Restless legs syndrome (RLS) is a sensorimotor phenomenon characterized by distressing sensations deep inside the limbs and motor restlessness, typically occuring during the periods of rest or inactivity and at bed time. Symptoms lead to an irresistible urge to move the limbs which provide temporary relief (1).
The etiology varies from an idiopathic form, genetic or unknown origin to other symptomatic forms associated with many causes.
Several medications may induce or exacerbate RLS such as antiemetics, antipsychotics, antihistamines, some antiepileptics or certain antidepressant drugs including tricylic antidepressants (TCAs), the selective serotonin reuptake inhibitors (SSRIs) and serotonin-norepinephrine reuptake inhibitors (SNRIs) (2).
A RLS case whose symptoms were induced by venlafaxine is reported.
A 44-year-old woman affected by chronic migraine headaches with depressive symptoms started to take venlafaxine as a prophylactic treatment. It was started at a dosage of 37.5 mg/day, which was titrated up to 75 mg/day. Within three days of starting 75 mg/day dose, she began to complain of unpleasant sensations in her legs during the night or bedtime which was relieved by movement, at the expense of sleep and quality of life. She denied occurrence of any similar symptoms in the past and had no family history of RLS.
General and neurological examinations were normal. International Restless Leg Syndrome Study Group (IRLSSG) rating scale score was 32 and these symptoms were considered as severe RLS.
All clinical evaluations for secondary causes of RLS including blood count, measurement of iron, iron stores, BUN, creatinine, thyroid and liver functions, glucose, magnesium were unremarkable. Ferritin level was normal (76 ng/ml). She had no history of excessive alcohol, caffeine or tobacco use. Also peripheral neurography excluded neuropathy.
According to the Naranjo adverse drug reaction probability scale which assesses the probability of drug-induced adverse event, her score was 9. It indicated definite or highly probable adverse drug reaction. Consequently, we decided that one of the SNRIs, venlafaxine had a potential role on provoking of RLS symptoms in this case.

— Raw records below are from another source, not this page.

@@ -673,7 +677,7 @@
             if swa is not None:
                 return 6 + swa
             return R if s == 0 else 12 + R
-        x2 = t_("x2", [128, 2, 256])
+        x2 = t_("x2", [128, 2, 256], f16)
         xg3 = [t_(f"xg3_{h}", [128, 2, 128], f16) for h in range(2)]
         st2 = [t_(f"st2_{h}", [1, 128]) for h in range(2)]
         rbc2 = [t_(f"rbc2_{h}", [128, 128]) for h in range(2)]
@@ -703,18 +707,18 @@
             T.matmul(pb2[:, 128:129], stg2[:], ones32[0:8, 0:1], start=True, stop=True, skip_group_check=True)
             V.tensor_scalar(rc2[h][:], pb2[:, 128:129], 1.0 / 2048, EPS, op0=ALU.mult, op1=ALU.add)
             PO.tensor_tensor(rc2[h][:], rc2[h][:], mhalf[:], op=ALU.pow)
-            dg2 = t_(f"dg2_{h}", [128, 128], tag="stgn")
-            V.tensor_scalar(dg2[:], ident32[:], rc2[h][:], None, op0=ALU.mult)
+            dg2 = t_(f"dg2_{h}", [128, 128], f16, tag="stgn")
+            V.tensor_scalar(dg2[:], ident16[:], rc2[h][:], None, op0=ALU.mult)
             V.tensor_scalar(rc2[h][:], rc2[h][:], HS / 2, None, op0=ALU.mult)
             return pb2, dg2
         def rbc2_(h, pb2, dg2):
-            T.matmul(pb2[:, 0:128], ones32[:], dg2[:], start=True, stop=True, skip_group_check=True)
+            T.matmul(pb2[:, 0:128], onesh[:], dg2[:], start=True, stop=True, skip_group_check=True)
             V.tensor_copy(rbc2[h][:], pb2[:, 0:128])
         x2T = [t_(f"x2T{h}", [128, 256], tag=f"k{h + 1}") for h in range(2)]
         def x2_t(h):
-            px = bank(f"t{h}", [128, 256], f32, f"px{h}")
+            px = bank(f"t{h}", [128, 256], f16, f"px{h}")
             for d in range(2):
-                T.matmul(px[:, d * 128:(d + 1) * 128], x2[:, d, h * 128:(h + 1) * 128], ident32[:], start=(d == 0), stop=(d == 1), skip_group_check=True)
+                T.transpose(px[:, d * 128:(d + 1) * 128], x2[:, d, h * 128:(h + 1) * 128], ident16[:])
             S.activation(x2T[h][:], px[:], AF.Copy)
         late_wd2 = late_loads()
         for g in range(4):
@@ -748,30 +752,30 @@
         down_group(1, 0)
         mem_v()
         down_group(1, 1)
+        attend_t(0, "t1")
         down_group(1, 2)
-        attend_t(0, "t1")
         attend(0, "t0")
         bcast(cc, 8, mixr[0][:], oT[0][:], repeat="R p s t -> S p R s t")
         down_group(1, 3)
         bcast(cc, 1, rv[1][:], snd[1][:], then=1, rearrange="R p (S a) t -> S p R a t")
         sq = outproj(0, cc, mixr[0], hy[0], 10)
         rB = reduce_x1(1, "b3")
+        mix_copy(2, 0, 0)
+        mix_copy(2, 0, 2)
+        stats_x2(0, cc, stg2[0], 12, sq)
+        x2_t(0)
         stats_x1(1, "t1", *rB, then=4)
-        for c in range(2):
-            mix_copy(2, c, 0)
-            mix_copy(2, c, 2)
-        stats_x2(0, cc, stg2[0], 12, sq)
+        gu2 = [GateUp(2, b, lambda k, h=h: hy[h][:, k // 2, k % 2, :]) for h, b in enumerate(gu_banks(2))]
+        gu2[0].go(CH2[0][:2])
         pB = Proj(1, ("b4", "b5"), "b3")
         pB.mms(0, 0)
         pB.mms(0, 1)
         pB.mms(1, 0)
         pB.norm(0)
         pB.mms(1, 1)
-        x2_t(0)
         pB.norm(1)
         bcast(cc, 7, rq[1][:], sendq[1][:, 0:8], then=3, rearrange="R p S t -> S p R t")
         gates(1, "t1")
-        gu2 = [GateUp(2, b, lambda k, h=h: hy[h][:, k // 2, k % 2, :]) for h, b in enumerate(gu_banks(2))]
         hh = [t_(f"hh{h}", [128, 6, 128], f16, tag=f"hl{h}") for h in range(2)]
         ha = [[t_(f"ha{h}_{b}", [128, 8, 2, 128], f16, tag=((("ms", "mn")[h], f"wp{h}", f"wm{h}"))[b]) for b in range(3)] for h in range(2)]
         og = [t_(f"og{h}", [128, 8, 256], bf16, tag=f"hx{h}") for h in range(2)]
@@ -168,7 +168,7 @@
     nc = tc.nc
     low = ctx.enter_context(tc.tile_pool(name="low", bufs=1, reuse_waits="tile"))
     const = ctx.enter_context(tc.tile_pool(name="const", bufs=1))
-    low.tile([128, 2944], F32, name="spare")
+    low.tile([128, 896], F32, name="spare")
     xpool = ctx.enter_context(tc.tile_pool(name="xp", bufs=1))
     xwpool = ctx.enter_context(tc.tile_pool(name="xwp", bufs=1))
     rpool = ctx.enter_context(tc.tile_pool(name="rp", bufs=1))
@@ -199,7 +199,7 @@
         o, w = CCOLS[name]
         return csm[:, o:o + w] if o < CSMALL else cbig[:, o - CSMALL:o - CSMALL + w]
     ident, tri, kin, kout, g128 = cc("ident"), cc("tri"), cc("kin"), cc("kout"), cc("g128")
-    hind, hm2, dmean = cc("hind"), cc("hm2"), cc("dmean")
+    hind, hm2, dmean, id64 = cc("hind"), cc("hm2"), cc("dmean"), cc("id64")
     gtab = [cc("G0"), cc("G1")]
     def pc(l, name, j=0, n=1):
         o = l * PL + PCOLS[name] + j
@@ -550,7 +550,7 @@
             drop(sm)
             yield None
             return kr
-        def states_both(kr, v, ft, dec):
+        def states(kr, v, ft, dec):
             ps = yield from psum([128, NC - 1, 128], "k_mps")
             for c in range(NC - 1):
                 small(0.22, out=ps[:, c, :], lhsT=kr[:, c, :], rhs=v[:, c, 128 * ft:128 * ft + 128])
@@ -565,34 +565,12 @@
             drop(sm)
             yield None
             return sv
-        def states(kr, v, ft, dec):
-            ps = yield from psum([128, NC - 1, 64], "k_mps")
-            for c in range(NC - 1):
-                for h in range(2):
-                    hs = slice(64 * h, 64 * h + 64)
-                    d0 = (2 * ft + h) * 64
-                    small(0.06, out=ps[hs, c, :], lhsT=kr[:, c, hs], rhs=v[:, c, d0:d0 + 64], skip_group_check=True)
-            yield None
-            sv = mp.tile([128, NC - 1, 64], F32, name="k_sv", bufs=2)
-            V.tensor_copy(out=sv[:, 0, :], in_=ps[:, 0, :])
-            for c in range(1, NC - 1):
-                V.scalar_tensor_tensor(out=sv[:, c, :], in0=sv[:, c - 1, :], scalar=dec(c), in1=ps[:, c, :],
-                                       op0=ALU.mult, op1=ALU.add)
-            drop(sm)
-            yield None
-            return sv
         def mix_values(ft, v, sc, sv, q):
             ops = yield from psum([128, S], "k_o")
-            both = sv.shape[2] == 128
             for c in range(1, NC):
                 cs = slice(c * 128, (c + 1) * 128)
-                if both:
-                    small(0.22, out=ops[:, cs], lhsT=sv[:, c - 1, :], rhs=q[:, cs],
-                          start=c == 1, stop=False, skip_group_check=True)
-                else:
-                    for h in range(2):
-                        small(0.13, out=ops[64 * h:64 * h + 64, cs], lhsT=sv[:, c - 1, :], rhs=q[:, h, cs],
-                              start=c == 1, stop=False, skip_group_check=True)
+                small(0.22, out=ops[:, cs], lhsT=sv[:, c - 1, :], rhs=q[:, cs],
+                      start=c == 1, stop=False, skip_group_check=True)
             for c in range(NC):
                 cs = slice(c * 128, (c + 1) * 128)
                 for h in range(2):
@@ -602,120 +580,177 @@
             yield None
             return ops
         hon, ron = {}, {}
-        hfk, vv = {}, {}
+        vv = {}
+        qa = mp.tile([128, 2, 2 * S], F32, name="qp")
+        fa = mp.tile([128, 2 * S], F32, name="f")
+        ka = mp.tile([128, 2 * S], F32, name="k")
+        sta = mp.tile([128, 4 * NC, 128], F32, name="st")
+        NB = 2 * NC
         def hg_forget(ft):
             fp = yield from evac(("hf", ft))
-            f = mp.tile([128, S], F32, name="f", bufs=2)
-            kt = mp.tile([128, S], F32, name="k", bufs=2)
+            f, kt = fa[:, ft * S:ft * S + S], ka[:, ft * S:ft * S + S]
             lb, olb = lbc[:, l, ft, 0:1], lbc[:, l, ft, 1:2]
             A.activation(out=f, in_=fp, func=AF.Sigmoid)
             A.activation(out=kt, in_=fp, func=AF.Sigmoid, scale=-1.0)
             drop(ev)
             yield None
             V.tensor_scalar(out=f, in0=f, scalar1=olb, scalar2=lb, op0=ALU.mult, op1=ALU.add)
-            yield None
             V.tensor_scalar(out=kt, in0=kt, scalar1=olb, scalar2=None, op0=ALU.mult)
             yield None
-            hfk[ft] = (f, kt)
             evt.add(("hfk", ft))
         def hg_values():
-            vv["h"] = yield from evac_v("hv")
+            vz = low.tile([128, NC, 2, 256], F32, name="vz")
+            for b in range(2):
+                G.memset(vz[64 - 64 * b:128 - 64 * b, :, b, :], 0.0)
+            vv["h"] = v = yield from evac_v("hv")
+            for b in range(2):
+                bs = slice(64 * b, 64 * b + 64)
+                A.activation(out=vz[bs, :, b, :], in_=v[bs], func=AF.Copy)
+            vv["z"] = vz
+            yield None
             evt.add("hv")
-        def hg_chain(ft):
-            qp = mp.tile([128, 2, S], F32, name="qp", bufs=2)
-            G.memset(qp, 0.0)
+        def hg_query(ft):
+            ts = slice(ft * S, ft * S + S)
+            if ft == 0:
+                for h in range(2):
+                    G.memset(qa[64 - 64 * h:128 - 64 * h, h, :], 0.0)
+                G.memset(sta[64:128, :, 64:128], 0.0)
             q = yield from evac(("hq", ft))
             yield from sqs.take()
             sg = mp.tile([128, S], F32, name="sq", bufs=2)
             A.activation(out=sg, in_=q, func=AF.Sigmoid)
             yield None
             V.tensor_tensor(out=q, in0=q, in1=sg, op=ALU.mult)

Reducing the dose to 37.5 mg/day resulted in slight improvement of RLS symptoms but not completely. Within four days of warranting the discontinuation of venlafaxine therapy, her RLS symptoms entirely improved. Two weeks later, she could sleep better and did not feel unpleasant sensations in her legs any more.
Although the central dopaminergic system seems to be implicated in the development of the symptoms of RLS, its pathophysiology is still unknown (3).
Sleep medicine textbooks and review articles on RLS regularly cite antidepressants such as TCAs, SSRIs and SNRIs as known causes of the emergence or worsening of RLS symptoms but the evidence consists only of some case reports (4).
Although serotonergically mediated dopaminergic inhibition has been demonstrated, the exact mechanism of venlafaxine-induced RLS is not fully enlightened.
Venlafaxine is a structurally novel phenylethylamine antidepressant with a dual mechanism of action which acts as both a serotonin and a norepinephrine reuptake inhibitor. It probably acts as an SSRI at low doses (5). In the present case, venlafaxine was used at a dose of 75 mg/day which makes it possible to act as an SSRI.
In the study of Rottach et al. (6), RLS was a common side effect during the usage of mirtazapine (28%). Both in the group of pure SSRIs (citalopram, escitalopram, sertraline, paroxetine and fluoxetine) and in the group of SNRIs (duloxetine and venlafaxine), the average frequency of drug-induced RLS was just below 5%. By contrast, no case occcured during the use of reboxetine which is a norepinephrine reuptake inhibitor. Another result of this study is that drug-induced RLS usually occurs within the first days of treatment as it was in our case.
In the present case, we could not manage to relieve RLS symptoms by reducing the dose so it was discontinued. If RLS discomfort is intolerable in case of drug discontinuance, other possible approaches that demonstrated efficacy in treating RLS may be suitable like a dopaminergic treatment such as levodopa or benzodiazepines, opiates, gabapentin and possibly bupropion (7).
In conclusion, this case describes a rare but important side effect associated with venlafaxine. Based on this report and additional data published with other antidepressants, we would like to emphasize that clinicians should be aware of the potential for venlafaxine for RLS symptoms. Moreover, this finding needs to be confirmed by well-designed epidemiologic or randomized prospective studies in future.
No supporting grants and conflicting interests exist.